▸ **REQUIREMENT**
Scan the records for "shorter". Report each line that includes it.

--

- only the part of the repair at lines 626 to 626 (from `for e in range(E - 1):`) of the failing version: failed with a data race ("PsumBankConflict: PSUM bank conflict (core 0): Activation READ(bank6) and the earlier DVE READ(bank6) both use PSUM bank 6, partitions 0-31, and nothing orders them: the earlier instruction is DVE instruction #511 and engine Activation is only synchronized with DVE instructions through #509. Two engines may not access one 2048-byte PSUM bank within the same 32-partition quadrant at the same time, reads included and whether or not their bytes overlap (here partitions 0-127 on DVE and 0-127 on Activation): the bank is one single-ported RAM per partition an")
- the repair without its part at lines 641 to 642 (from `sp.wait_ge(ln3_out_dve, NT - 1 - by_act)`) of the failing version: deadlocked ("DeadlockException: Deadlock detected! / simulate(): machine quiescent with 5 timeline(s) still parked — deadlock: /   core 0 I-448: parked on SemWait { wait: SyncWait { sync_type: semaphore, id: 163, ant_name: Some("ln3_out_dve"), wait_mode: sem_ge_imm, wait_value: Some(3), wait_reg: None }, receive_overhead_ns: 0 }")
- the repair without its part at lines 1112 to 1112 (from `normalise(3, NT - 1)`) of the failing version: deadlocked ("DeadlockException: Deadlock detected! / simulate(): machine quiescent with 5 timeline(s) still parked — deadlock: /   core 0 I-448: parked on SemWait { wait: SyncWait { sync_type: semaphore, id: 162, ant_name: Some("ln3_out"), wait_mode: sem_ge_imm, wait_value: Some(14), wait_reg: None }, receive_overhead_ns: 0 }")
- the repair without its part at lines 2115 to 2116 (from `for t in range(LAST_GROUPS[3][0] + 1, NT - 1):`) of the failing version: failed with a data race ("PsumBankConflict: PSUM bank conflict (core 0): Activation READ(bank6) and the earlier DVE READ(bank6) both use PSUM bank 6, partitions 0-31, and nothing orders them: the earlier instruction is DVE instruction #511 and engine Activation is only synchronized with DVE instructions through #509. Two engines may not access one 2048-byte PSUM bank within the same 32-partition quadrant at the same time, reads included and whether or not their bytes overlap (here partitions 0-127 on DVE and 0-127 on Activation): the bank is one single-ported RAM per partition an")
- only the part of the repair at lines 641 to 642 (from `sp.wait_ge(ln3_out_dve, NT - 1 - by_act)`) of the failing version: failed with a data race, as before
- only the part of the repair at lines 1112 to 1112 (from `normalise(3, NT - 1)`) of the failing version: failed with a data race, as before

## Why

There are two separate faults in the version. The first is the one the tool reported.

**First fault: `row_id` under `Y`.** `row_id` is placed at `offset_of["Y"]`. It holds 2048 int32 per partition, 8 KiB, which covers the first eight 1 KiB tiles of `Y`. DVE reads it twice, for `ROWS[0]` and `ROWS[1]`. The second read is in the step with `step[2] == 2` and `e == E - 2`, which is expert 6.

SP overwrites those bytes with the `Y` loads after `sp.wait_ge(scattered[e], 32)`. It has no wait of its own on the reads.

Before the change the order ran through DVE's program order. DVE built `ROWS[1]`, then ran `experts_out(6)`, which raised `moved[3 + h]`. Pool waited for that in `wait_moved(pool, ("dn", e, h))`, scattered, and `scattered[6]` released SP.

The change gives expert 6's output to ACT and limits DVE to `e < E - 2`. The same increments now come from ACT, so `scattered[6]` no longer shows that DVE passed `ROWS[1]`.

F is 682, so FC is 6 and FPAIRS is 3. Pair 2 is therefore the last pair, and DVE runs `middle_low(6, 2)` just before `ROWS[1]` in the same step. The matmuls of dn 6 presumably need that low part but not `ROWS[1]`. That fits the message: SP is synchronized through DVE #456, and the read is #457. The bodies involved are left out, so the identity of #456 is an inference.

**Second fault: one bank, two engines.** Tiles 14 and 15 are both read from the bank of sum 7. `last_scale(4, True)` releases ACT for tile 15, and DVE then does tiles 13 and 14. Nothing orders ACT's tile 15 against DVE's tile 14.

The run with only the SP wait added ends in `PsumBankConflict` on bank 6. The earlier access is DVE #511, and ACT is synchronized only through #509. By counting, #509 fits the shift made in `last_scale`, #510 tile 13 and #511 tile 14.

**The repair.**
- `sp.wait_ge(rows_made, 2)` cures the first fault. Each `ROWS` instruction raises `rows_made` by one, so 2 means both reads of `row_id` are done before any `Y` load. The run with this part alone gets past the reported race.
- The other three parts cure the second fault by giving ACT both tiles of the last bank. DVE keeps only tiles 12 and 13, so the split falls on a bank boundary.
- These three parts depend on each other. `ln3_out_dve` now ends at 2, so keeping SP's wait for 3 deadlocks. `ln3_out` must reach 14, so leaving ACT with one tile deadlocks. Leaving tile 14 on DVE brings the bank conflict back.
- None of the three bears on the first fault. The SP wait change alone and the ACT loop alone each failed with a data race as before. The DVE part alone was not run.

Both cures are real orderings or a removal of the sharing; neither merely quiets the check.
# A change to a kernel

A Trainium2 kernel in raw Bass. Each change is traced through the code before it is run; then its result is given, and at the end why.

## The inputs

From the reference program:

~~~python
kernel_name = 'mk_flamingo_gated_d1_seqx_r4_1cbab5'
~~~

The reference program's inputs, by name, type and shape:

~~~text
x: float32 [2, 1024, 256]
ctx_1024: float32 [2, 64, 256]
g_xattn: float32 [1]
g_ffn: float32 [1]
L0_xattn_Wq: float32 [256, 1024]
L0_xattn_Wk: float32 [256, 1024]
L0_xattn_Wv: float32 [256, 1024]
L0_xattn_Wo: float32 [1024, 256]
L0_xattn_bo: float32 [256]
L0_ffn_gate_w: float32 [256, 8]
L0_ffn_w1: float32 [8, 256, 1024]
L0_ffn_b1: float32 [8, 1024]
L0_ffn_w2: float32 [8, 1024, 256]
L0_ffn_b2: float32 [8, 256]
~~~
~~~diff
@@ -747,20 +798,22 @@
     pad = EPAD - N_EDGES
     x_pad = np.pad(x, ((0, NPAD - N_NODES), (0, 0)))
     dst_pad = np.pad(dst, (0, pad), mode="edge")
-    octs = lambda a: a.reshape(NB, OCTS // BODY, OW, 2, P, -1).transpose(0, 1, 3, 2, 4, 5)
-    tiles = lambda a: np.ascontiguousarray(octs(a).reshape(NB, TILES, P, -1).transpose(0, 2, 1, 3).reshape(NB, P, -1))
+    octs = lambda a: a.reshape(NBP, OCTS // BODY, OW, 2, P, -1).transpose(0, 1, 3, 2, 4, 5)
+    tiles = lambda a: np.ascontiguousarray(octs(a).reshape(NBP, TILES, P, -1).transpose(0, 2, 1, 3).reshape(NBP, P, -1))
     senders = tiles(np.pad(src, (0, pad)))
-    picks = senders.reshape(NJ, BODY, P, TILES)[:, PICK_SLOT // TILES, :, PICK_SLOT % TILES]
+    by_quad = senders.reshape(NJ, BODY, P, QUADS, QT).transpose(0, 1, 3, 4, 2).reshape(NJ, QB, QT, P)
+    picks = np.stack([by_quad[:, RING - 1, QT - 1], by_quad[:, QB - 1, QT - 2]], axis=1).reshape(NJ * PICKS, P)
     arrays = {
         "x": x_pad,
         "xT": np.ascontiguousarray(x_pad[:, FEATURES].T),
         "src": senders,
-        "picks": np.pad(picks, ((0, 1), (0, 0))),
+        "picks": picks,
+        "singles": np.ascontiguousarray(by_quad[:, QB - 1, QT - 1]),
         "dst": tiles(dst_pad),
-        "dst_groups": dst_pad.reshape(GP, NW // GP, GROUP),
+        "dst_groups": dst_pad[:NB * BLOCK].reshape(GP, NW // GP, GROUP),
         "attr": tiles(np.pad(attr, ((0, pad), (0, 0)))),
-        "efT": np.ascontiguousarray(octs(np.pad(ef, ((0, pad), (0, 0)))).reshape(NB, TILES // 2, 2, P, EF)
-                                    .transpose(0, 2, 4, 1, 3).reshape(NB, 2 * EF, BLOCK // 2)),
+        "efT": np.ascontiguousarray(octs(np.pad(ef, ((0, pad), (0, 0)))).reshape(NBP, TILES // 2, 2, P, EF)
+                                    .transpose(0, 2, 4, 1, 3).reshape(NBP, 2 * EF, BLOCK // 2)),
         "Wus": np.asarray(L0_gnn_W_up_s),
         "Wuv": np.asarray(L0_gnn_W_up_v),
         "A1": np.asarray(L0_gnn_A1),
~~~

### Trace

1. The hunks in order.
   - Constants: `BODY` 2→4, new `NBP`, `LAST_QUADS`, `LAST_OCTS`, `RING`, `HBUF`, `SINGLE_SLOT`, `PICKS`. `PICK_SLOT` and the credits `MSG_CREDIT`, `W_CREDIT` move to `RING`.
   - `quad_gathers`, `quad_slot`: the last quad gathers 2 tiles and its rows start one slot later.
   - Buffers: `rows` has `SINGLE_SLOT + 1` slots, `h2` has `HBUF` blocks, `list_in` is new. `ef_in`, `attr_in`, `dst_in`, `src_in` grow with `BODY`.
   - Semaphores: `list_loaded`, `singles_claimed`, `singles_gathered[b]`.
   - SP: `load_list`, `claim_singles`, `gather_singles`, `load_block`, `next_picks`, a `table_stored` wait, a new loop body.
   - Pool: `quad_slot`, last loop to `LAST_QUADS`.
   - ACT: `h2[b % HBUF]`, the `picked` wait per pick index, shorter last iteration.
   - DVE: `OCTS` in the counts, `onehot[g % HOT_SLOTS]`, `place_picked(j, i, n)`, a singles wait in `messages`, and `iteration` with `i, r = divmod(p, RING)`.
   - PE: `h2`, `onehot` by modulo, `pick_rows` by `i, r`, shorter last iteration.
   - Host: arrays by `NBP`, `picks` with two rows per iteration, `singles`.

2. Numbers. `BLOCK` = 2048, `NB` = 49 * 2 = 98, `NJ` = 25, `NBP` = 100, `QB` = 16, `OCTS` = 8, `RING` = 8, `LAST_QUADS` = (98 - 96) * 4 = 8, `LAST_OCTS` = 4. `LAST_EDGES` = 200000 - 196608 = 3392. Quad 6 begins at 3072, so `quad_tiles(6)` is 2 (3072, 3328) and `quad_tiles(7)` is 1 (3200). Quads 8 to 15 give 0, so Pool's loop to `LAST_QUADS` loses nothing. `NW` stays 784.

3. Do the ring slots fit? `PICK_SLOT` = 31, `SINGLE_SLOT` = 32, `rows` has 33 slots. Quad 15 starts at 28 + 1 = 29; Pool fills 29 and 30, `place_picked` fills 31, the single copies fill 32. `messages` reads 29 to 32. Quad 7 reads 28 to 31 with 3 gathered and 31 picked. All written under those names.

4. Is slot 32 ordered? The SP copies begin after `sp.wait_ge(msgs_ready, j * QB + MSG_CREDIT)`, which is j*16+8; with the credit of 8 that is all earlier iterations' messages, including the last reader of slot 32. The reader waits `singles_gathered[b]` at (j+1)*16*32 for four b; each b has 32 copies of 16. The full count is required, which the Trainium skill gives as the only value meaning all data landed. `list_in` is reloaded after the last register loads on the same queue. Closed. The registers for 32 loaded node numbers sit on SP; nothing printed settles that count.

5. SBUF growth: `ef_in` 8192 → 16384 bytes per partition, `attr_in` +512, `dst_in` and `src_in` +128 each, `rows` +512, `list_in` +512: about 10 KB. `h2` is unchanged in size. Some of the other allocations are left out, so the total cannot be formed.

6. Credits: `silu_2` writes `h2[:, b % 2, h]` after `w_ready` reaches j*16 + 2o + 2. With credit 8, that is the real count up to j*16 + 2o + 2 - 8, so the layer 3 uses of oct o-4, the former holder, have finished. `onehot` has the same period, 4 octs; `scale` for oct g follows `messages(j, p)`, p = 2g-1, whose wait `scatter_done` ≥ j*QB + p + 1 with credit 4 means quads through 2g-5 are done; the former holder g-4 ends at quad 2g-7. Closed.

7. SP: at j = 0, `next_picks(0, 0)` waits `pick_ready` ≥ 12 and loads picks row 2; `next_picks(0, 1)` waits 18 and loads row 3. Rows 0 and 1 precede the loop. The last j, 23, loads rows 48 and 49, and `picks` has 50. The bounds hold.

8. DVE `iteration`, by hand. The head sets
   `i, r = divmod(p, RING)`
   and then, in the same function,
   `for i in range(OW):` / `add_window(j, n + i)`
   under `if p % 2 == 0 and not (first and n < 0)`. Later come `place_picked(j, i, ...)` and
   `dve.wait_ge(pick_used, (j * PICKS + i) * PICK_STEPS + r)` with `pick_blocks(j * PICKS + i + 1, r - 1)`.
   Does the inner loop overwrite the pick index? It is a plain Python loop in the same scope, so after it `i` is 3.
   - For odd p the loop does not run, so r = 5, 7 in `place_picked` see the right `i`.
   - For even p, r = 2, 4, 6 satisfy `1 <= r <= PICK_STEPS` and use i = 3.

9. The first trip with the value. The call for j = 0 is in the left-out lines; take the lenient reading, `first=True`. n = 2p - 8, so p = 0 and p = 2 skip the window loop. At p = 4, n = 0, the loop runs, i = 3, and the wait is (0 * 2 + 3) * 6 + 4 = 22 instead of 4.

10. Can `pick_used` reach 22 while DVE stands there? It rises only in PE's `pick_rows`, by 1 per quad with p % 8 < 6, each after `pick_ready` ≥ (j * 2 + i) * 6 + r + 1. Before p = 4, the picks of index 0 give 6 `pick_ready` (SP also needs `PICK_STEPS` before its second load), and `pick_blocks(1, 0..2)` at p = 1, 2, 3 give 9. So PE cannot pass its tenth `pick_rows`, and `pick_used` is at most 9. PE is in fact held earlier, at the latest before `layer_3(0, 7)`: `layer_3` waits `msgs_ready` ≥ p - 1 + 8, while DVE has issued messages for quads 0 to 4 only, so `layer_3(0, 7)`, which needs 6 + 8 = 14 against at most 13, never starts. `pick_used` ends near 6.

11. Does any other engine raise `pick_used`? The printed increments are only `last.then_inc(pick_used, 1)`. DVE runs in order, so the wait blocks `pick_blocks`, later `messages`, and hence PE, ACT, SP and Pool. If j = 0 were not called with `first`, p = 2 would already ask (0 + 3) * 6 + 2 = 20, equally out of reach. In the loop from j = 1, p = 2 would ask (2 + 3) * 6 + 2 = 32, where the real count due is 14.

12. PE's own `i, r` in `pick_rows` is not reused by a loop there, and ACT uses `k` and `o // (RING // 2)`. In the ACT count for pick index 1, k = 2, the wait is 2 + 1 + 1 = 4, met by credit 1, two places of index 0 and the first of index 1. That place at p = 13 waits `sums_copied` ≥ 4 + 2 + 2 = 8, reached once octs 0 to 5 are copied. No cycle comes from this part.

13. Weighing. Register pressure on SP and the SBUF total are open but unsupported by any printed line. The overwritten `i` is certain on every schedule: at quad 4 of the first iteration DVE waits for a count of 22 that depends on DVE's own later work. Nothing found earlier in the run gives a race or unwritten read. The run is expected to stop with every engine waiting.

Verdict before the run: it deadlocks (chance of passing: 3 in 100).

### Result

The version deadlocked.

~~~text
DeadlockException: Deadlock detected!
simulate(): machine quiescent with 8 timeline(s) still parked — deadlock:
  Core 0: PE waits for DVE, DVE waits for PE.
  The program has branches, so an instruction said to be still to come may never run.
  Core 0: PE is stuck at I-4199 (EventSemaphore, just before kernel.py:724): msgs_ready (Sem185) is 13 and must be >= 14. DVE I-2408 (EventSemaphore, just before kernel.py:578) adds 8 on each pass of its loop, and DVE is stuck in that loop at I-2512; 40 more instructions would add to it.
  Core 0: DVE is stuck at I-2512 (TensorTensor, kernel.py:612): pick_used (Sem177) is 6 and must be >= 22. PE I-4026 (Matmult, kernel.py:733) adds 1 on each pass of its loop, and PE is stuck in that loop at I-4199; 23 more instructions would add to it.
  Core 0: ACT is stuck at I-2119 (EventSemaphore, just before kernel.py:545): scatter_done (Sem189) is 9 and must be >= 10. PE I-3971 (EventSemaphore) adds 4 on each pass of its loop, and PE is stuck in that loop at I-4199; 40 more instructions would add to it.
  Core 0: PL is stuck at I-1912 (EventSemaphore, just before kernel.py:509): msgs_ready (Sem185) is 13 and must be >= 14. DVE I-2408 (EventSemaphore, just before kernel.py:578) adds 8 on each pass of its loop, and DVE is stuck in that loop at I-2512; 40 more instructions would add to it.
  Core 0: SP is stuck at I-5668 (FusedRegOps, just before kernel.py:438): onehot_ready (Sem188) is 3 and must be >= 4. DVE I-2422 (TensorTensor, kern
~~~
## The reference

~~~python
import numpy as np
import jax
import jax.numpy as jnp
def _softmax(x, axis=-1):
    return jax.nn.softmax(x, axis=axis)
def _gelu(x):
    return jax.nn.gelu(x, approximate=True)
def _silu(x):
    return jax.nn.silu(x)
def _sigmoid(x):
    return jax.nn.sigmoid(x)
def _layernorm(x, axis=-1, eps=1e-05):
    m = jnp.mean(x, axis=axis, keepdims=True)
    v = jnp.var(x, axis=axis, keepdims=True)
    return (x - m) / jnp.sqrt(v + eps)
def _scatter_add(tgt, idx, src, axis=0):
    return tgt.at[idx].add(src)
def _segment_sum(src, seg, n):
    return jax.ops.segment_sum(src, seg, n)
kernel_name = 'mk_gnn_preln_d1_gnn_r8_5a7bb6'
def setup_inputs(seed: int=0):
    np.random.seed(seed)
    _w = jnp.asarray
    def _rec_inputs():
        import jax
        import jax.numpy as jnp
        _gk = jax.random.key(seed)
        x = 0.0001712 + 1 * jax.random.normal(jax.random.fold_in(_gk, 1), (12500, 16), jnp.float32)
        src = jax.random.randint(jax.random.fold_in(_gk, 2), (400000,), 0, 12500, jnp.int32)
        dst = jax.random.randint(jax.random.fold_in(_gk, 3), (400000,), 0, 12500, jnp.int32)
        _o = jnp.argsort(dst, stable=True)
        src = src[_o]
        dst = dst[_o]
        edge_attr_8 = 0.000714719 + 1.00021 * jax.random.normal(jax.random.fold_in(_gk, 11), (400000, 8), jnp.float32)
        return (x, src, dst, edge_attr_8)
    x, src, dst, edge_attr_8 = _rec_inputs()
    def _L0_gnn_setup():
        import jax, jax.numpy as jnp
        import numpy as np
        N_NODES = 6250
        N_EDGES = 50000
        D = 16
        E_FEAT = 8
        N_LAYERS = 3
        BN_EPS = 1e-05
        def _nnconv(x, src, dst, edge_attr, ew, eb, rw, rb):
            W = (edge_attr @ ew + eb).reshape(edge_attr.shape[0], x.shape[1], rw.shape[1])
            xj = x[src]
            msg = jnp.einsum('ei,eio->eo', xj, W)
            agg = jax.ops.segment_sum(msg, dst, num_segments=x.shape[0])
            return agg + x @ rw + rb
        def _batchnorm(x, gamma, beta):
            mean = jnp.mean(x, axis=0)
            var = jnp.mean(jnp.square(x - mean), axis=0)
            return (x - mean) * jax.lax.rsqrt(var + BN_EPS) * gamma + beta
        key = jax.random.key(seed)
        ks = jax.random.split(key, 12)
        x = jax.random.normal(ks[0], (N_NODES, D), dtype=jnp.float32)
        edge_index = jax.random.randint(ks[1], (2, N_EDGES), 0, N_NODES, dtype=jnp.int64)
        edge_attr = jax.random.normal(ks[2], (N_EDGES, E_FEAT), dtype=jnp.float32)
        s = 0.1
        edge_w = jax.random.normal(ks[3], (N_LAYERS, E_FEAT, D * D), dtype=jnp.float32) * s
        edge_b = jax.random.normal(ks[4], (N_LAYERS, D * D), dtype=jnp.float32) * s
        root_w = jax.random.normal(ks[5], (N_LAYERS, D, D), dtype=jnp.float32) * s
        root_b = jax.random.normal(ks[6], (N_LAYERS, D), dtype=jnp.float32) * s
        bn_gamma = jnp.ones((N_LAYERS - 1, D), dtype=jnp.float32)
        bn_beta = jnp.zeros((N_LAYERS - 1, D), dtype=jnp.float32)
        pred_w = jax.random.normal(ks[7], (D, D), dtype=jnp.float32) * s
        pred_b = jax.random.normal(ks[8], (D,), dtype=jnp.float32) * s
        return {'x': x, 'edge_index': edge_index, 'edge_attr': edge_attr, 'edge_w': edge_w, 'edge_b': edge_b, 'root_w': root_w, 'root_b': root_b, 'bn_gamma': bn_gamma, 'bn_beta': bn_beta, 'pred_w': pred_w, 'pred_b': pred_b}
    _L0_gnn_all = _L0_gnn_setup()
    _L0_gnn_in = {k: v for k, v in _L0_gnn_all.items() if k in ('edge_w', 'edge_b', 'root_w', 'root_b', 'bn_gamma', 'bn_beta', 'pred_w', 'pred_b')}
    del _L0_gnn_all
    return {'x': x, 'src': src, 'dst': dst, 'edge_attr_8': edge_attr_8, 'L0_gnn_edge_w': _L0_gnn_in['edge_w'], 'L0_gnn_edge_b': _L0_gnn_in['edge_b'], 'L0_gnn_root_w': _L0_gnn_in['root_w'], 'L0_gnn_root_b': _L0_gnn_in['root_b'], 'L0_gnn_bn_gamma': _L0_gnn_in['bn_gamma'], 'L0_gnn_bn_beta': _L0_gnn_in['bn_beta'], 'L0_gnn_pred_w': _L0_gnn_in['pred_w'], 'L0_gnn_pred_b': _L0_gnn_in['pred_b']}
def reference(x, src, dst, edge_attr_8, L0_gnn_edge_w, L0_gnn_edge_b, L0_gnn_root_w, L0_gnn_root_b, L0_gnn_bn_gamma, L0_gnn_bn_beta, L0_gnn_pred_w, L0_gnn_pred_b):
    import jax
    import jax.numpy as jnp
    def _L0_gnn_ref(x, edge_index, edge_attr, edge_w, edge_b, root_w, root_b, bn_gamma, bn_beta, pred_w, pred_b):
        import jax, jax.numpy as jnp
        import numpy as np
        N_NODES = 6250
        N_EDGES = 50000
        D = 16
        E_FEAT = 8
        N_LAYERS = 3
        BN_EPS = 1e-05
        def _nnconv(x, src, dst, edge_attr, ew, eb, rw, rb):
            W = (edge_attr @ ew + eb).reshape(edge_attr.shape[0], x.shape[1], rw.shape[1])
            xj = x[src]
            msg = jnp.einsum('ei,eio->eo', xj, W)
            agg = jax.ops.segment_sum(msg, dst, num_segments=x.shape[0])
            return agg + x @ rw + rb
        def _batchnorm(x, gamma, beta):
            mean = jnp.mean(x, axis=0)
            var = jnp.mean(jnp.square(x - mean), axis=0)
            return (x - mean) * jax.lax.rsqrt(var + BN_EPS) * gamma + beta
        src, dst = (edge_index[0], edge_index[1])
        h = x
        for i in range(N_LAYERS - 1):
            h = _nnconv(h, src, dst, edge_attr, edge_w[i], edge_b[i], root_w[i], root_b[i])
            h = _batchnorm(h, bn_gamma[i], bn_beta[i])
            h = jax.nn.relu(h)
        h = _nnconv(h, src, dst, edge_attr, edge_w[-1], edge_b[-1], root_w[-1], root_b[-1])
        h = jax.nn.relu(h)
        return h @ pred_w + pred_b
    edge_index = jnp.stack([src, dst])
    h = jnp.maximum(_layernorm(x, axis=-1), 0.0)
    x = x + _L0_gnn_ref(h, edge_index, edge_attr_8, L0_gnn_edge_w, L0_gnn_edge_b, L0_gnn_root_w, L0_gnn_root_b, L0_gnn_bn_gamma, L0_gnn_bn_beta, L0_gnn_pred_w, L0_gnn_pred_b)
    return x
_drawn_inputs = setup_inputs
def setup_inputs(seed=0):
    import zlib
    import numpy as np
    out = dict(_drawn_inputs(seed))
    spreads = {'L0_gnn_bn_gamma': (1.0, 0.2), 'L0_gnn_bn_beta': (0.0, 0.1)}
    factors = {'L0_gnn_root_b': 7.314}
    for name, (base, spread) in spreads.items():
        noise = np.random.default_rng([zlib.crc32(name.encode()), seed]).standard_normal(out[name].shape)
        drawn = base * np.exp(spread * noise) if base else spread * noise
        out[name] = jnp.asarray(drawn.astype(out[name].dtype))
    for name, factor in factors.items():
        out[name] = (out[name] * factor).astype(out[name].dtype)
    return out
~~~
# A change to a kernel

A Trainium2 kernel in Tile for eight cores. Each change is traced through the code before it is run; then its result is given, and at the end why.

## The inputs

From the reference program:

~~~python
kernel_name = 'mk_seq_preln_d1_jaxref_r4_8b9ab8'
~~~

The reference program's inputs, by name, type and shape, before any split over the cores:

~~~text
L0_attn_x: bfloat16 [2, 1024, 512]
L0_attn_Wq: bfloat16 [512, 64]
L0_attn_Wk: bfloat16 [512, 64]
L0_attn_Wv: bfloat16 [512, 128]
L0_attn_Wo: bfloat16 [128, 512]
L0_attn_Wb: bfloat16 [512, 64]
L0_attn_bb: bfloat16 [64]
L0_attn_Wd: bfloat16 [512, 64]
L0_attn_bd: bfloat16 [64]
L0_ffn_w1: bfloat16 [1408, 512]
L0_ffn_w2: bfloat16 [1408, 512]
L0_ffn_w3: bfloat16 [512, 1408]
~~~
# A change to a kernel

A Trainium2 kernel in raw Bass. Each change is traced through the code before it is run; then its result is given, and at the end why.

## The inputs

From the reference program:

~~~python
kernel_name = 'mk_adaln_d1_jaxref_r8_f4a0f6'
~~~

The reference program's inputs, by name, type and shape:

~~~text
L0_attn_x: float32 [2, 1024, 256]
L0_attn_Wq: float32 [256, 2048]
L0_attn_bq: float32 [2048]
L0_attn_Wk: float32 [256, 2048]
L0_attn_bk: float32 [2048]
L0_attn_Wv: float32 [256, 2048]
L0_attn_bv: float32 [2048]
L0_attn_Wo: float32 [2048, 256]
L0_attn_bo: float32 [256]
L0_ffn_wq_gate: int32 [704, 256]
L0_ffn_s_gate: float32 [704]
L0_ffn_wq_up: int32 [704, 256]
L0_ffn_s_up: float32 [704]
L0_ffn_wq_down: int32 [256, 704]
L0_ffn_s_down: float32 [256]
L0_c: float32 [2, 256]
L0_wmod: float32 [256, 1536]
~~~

--

▸ **YOUR RESPONSE**
   - ACT: `h2[b % HBUF]`, the `picked` wait per pick index, shorter last iteration.
   - PE: `h2`, `onehot` by modulo, `pick_rows` by `i, r`, shorter last iteration.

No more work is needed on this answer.